Business as usual can’t be the mantra, especially in this ever changing marketplace. Sometimes a small business needs some tweaking and that’s where rebranding comes in.
Whether it’s a rebranding of the company’s name or logo, the addition of a new product or service or an effort to boost sales, when done right it can help you gain a competitive edge or grow a stagnant enterprise.
“Whether it's Coke, McDonalds or paper towels -advertisers must keep up with trends, events and marketplace in order to retain past clients and gain new ones,” says author and small business expert Greg Reid. “It can be as simple as a fresh jingle, design, or social media, knowing that you don't always need to change the wheel, but simply install a new hubcap.”
According to rebranding experts, before you jump into a new marketing initiative you need to weigh the costs and benefits. Rebranding doesn’t happen overnight and requires a lot of effort and commitment. It also isn’t something void of risks. For instance, companies with longer histories risk hurting their established brand during the process, which can be lengthy.
Success isn’t a given when rebranding. But the biggest mistake companies of all sizes can make is waiting until it’s too late to rebrand. BlackBerry, MySpace and Palm Pilot are just three examples of companies that did just that. As a result, these once icons “went from marketplace dominance to a question in Trivia Pursuit,” says Reid.
The costs associated with rebranding can be high, considering you’ll need to promote your new brand. The Internet can help with that.
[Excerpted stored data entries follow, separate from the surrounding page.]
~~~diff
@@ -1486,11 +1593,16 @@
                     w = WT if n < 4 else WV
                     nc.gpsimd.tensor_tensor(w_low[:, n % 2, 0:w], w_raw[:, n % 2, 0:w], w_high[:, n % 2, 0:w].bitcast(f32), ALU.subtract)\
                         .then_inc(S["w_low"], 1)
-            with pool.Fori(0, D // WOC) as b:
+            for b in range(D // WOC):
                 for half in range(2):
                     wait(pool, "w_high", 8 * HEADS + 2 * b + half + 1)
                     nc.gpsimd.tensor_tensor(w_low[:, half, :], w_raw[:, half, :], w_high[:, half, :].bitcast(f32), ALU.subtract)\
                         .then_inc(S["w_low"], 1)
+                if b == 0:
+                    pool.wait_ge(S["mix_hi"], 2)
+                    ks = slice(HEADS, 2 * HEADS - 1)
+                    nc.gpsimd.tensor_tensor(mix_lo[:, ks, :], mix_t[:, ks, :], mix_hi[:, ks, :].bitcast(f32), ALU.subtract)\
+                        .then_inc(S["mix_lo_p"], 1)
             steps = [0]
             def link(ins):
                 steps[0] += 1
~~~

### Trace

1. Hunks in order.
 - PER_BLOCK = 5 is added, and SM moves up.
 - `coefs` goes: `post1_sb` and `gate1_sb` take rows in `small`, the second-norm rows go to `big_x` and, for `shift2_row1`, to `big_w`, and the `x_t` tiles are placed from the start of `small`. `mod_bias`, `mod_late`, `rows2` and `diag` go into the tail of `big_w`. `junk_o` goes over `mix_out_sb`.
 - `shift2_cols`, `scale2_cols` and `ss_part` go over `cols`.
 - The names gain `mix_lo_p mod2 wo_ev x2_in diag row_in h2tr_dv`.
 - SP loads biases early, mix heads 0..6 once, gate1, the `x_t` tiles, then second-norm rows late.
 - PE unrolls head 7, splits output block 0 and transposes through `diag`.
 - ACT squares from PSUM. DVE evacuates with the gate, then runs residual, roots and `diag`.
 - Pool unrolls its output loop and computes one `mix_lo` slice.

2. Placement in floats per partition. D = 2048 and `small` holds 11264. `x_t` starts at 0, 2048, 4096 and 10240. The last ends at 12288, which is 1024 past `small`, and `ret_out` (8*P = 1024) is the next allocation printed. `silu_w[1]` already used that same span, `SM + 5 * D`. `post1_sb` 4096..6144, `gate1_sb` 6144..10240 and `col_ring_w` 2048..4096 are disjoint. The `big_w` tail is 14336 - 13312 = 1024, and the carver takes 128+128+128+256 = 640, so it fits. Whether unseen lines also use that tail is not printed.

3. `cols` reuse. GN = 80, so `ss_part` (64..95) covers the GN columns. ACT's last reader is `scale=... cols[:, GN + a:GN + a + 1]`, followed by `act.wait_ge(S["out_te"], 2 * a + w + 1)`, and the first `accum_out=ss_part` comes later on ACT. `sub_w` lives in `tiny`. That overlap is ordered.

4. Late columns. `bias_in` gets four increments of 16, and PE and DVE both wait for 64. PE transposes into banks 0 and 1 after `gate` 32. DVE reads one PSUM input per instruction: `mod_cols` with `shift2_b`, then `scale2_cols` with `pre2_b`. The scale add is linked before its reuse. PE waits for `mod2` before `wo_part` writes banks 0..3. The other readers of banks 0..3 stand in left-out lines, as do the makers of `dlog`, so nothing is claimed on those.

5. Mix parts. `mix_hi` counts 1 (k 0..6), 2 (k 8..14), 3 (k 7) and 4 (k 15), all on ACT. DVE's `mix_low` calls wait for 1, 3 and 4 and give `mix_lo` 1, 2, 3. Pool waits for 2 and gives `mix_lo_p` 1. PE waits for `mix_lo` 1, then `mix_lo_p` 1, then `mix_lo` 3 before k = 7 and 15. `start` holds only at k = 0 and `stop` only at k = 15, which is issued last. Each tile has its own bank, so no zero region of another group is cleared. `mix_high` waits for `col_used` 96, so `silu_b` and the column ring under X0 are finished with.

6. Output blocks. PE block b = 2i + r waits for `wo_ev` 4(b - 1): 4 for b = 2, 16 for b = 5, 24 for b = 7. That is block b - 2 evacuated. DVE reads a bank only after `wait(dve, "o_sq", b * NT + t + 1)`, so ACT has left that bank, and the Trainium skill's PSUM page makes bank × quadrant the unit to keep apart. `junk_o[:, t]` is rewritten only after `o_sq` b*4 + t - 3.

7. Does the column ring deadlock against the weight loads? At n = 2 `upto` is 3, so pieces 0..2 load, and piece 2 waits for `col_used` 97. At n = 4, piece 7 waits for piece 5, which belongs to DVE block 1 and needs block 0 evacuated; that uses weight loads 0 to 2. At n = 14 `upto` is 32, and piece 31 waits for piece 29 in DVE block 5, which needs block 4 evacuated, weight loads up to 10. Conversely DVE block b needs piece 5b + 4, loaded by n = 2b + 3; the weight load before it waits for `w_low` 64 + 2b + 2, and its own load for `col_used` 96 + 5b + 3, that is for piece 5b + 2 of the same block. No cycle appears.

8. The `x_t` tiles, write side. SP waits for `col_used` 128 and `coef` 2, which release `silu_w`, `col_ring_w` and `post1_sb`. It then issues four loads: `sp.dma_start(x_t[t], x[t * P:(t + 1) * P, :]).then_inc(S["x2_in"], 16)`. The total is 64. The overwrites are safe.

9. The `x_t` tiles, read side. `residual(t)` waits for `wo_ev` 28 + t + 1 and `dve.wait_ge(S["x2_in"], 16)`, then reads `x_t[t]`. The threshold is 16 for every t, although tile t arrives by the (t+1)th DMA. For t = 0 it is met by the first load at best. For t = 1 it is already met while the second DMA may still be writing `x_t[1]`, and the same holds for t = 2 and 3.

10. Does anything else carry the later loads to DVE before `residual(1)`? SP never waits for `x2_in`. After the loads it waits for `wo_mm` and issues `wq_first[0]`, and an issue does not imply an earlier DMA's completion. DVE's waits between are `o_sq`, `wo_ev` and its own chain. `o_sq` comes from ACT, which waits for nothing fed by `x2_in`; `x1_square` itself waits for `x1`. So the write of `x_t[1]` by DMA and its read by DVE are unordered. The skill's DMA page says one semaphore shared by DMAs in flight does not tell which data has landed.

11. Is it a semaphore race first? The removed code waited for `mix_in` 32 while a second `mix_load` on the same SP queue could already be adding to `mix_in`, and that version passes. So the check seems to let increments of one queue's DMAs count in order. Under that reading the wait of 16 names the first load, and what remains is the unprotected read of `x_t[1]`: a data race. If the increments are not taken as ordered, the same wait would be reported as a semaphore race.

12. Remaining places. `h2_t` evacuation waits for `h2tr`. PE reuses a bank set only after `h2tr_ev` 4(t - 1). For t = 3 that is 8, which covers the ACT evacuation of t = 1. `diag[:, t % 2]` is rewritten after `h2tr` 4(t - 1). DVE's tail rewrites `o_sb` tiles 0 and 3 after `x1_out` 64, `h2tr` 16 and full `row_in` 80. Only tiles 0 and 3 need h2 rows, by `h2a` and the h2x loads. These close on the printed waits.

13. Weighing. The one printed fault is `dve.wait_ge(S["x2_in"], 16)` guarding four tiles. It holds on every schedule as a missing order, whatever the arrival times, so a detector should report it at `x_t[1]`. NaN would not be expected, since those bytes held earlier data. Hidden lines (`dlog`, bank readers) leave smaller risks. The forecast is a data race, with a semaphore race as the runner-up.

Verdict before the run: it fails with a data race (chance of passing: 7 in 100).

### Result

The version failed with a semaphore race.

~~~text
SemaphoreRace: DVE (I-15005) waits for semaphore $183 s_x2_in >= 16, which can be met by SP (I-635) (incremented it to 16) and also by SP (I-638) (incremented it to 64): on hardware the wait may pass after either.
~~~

Dario Ambrosini, chief marketing officer at Manta, says you can save money by tapping people with influence in your industry to build awareness of your brand. That could mean targeting a well-followed blogger or firing up someone of influence on Twitter.
Social media followers can also help. Manta says to ask them to spread the word about the new brand.
“It could be as simple as a sweepstakes that awards @mentions, or a coupon for every person that likes a branded post,” says Ambrosini.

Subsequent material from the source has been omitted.